Lydia menjelaskan dalam UU ini ada 12 jenis PBJT atas Jasa Kesenian dan Hiburan. Di mana, dalam UU HKPD ini dicantumkan bahwa 11 jenis PBJT atas Jasa Kesenian dan Hiburan, seperti pajak pagelaran busana, kontes kecantikan, bioskop, hingga konser, yang dulunya dikenakan tarif pajak maksimal 35 persen, sesuai UU HKPD diturunkan tarifnya menjadi 10 persen.

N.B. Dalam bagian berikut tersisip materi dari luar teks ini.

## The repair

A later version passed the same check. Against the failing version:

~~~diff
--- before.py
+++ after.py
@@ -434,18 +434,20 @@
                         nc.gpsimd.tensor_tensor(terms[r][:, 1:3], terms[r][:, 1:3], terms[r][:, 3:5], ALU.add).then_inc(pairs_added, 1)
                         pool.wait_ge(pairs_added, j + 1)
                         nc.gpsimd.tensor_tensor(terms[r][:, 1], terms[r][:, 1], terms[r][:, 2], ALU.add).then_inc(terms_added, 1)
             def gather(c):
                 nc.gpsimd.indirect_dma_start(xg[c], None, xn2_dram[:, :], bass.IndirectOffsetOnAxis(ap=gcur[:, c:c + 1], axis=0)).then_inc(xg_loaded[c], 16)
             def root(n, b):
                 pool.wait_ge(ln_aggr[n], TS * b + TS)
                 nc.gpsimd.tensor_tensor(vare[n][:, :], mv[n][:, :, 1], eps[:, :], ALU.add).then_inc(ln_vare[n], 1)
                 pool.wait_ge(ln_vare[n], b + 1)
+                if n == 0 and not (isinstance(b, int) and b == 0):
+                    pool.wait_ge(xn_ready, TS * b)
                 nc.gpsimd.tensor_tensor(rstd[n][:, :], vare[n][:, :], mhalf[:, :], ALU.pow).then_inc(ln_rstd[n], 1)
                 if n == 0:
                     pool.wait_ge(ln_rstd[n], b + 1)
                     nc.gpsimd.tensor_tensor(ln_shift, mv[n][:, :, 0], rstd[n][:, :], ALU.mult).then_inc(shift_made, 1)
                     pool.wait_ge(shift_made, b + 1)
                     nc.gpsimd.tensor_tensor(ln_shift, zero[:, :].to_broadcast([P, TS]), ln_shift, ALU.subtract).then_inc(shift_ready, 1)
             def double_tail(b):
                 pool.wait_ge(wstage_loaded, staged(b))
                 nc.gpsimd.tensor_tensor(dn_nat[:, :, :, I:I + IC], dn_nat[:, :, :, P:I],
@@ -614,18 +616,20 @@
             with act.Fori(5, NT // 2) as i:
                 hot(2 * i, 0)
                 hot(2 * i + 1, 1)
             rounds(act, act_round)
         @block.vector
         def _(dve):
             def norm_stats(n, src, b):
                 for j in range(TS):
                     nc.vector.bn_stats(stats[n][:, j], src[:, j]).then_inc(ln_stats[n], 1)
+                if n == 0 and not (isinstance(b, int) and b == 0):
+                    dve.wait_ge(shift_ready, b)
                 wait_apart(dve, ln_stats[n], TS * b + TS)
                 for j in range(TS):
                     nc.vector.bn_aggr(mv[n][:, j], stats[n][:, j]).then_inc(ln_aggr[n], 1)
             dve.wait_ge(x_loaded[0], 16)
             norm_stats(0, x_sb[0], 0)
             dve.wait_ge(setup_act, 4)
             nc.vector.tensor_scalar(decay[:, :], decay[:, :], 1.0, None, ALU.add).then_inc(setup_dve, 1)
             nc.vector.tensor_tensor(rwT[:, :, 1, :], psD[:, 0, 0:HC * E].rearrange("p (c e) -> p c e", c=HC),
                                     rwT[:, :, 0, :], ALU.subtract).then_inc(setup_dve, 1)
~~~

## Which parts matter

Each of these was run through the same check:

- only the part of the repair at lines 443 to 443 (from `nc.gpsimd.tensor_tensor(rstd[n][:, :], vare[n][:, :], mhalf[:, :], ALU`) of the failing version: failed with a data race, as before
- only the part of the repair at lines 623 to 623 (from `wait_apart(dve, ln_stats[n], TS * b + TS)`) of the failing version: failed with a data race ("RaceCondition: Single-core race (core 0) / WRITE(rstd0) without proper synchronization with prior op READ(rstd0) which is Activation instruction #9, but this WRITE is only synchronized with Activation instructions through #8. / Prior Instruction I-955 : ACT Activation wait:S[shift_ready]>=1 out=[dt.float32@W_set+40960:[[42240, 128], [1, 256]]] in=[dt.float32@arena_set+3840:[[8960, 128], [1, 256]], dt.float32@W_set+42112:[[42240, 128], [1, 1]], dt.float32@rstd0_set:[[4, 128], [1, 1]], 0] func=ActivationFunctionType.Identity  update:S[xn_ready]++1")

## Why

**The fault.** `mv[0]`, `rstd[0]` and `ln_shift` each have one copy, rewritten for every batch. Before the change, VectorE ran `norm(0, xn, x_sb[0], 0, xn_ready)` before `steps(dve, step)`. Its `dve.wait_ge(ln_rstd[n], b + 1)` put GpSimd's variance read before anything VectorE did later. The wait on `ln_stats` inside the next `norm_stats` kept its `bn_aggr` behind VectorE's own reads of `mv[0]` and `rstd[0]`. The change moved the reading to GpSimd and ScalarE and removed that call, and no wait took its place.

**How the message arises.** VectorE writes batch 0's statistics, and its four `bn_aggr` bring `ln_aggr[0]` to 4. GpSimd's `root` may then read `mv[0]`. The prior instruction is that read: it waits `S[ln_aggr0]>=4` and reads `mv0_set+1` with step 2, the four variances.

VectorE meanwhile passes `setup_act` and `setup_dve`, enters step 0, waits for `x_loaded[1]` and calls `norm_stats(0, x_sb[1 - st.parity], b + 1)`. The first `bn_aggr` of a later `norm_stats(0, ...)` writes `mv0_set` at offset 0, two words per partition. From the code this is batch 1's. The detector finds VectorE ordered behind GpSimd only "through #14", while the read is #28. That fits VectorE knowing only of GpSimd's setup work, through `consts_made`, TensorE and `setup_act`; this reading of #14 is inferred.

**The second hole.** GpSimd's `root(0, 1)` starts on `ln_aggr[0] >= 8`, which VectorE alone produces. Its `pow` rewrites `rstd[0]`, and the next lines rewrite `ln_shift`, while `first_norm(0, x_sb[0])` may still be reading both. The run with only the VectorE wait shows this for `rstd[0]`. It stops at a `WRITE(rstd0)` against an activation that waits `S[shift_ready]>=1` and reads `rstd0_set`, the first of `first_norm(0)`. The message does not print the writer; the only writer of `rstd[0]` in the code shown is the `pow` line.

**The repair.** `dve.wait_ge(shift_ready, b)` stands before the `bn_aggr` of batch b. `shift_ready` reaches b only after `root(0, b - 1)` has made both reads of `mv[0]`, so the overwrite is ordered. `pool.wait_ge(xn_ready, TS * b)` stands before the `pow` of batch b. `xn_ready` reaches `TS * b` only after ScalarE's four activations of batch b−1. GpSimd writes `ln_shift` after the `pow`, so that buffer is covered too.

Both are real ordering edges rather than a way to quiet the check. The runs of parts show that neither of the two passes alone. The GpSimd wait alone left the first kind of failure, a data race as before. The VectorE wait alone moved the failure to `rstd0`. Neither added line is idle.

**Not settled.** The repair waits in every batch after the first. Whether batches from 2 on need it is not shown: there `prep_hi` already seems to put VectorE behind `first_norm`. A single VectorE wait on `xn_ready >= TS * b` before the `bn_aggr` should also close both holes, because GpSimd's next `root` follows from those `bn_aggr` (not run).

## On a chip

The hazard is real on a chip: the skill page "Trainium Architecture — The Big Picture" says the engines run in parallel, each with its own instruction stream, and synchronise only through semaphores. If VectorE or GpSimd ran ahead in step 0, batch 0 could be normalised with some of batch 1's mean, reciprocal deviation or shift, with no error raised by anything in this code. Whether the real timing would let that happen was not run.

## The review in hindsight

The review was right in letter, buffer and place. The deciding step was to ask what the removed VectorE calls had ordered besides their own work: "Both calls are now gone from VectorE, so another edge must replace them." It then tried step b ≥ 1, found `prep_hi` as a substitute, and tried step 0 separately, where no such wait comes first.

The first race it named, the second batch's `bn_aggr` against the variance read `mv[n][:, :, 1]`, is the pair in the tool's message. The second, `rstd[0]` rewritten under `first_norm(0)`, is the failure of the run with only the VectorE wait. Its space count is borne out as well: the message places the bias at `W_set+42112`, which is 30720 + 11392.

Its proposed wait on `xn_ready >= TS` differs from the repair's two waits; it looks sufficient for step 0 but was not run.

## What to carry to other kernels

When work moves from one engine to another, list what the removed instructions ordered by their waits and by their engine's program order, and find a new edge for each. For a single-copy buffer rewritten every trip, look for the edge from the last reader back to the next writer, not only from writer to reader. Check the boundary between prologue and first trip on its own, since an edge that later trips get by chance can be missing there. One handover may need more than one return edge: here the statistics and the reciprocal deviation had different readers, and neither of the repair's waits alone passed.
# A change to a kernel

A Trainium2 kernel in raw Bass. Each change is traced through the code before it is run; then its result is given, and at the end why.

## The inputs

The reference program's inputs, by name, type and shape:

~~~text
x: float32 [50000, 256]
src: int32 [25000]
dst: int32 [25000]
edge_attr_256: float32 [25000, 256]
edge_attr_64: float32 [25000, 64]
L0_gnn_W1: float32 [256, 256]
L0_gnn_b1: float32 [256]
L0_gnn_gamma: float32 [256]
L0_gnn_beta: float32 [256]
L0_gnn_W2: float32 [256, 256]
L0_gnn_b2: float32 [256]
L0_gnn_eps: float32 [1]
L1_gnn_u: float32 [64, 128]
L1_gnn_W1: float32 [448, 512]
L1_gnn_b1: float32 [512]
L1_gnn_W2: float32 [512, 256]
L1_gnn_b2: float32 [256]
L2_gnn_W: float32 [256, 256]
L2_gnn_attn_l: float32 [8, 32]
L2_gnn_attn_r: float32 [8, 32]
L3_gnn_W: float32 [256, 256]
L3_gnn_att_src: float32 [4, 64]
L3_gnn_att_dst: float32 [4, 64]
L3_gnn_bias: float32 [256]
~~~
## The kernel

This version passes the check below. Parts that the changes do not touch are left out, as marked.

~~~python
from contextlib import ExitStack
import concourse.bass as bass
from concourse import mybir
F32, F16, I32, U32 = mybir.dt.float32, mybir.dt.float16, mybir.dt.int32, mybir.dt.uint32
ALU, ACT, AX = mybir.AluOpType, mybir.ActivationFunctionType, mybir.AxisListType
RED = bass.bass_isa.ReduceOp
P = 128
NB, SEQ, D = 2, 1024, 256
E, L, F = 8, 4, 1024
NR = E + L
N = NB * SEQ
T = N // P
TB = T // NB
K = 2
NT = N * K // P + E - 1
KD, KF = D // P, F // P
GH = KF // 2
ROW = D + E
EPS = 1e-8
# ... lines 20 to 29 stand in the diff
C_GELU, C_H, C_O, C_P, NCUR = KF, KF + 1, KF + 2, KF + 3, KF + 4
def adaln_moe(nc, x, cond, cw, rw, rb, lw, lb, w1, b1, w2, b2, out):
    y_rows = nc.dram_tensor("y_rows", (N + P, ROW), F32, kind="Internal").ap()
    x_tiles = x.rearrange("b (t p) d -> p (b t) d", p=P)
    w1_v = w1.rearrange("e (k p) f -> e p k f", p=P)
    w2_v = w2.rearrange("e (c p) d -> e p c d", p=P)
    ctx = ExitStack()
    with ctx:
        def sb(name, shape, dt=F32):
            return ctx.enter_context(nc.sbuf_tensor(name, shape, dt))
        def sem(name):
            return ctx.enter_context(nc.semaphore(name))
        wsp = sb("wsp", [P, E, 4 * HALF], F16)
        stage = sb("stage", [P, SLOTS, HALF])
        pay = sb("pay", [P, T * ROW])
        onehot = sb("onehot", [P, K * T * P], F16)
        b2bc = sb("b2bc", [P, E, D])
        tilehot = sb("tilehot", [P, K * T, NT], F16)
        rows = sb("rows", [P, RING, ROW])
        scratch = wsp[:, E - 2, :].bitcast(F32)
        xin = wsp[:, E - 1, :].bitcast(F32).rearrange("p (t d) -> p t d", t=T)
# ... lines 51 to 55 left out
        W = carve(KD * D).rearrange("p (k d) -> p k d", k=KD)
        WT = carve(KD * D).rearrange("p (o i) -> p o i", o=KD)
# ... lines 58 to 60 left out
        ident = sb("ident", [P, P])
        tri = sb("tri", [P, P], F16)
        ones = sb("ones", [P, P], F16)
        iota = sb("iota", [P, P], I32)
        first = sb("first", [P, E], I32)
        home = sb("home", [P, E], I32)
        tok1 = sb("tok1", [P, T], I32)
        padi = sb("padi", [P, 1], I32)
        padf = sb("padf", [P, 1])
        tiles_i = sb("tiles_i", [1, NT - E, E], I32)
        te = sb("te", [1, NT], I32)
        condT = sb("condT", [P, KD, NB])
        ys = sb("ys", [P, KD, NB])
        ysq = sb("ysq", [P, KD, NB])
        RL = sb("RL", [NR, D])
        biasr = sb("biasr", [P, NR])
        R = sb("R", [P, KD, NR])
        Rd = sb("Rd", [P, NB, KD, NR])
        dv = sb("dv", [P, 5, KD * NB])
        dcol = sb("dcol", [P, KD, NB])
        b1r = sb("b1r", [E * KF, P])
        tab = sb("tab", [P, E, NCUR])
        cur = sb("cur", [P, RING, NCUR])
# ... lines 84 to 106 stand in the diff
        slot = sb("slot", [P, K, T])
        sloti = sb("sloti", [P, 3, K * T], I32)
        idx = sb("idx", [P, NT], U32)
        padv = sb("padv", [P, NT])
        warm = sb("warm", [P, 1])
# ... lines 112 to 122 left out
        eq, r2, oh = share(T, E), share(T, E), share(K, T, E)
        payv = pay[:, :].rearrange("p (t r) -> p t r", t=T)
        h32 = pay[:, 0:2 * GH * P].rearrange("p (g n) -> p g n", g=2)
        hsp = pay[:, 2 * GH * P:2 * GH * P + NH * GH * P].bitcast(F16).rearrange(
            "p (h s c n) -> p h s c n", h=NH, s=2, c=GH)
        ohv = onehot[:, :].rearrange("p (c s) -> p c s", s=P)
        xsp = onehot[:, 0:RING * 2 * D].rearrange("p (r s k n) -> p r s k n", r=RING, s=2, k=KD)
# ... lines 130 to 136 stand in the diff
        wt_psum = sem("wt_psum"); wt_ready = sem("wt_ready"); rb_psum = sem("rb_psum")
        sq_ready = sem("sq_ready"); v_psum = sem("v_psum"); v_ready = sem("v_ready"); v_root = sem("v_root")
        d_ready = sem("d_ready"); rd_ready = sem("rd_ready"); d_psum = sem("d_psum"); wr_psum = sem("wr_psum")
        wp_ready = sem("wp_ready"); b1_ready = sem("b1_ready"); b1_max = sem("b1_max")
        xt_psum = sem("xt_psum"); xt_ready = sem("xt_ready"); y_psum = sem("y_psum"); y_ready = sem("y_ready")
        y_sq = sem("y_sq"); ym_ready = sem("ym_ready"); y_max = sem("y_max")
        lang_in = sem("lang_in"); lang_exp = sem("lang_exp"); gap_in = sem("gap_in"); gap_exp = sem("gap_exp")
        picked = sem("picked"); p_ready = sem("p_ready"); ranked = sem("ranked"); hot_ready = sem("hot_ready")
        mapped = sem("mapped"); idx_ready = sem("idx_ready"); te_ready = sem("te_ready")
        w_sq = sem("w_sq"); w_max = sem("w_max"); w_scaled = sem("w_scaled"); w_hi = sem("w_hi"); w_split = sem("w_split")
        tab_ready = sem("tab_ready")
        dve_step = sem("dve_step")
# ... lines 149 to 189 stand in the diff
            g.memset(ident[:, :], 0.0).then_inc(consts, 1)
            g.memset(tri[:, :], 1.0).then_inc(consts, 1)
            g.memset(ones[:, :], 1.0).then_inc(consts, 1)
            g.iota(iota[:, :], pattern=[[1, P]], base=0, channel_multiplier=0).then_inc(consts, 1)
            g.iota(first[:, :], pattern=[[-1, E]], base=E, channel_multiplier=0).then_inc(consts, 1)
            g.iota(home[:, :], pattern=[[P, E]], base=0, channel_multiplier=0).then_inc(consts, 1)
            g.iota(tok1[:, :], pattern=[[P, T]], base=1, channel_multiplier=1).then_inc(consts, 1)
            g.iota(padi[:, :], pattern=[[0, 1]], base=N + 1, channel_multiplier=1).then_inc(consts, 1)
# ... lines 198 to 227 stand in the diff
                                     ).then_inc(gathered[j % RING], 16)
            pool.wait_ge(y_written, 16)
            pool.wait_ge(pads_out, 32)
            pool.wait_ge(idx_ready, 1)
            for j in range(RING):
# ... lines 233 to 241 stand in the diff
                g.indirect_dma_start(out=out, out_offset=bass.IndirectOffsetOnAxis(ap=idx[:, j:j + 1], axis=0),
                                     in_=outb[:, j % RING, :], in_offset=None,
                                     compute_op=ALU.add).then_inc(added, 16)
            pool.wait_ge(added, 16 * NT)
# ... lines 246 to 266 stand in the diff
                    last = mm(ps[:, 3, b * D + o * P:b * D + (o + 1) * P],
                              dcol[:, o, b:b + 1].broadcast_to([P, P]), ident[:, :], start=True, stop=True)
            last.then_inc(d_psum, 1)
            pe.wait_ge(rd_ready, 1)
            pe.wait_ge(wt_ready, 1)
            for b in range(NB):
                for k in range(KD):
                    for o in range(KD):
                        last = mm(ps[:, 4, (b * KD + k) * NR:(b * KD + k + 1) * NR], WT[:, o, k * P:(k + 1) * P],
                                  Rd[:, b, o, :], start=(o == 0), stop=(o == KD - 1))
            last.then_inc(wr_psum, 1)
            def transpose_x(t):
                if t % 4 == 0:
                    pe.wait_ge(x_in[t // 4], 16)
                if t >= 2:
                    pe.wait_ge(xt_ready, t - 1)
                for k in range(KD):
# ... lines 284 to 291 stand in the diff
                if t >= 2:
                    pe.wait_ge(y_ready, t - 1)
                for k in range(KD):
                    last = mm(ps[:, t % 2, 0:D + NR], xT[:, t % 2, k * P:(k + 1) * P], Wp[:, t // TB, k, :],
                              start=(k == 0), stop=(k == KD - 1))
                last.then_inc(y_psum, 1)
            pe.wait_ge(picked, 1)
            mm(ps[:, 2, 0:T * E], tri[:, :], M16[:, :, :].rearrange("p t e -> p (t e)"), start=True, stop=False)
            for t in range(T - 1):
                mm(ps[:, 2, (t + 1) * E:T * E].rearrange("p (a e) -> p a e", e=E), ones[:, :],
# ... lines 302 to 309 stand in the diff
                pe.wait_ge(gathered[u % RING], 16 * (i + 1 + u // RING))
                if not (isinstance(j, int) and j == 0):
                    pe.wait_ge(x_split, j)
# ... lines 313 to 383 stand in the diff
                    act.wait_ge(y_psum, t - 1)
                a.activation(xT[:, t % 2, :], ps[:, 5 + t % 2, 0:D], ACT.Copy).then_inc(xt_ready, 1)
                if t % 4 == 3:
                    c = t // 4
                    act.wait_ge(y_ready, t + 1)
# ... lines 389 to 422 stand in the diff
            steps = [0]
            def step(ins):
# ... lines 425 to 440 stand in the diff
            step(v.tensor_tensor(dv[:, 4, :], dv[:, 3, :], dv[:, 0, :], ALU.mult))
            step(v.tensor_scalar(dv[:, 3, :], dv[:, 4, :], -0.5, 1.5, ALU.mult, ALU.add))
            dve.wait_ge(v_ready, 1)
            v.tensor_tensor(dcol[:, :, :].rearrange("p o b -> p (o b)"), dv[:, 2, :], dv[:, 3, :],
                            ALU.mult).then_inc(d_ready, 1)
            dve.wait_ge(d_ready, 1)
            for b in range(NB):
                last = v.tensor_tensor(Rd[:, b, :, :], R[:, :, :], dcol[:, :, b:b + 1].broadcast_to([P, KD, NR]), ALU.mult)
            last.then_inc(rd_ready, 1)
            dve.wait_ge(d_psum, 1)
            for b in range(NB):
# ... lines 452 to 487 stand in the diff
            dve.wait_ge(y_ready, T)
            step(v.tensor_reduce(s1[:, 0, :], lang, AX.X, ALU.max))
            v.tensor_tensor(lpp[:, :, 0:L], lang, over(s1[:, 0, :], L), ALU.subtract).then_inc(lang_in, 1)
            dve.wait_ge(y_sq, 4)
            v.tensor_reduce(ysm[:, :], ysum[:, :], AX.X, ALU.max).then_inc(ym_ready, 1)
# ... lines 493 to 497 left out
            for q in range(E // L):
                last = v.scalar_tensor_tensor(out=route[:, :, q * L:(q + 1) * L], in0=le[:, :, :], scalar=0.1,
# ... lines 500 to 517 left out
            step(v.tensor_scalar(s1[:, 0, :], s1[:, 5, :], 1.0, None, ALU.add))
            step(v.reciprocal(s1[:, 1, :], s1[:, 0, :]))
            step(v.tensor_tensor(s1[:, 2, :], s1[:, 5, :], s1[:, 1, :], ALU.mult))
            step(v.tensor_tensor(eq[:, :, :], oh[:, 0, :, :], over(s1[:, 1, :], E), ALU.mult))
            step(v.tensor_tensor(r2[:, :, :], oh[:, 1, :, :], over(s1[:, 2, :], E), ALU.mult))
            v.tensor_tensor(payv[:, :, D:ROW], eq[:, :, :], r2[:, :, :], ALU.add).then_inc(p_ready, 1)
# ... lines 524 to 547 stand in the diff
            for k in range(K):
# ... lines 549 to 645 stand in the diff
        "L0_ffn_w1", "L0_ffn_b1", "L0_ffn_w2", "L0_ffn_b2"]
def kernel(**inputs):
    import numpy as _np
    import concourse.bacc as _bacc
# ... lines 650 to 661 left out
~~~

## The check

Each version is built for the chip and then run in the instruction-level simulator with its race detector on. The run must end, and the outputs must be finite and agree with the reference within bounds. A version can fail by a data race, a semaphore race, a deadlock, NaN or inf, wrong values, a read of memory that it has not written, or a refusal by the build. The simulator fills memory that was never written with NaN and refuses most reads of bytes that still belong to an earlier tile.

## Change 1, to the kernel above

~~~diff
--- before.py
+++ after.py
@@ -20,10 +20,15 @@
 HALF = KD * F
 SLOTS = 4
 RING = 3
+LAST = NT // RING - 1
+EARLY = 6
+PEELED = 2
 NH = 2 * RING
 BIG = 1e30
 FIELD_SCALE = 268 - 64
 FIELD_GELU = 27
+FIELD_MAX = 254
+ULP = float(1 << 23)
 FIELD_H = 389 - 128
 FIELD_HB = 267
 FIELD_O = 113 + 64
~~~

Penurunan tarif pajak ini disesuaikan dengan PBJT jenis lainnya di dalam UU.

Sementara, ada pula beberapa jenis jasa hiburan tertentu yang dikenakan pajak sebesar 40-75 persen yaitu bar, kelab malam, diskotek, karaoke, dan mandi uap/spa.

“Urgensi kenaikan tarif ini adalah instrumen fiskal, dalam hal ini pajak tidak hanya mencari pendapatan sebanyak-banyaknya, tetapi instrumen fiskal ini juga berfungsi regulatory melakukan pengendalian,” kata Lydia.

Menanggapi hal tersebut, aktivis sekaligus pelaku parekraf asal Bali, Niluh Djelantik berharap ada regulasi yang berpihak kepada pelaku parekraf dalam penetapan tarif pajak hiburan.

“Kami memerlukan kepastian dari pemerintah pusat dan kami berharap tidak hanya Bali saja yang diberi keringanan tarif pajak tapi juga seluruh pengusaha terkait di seluruh Indonesia,” kata Niluh.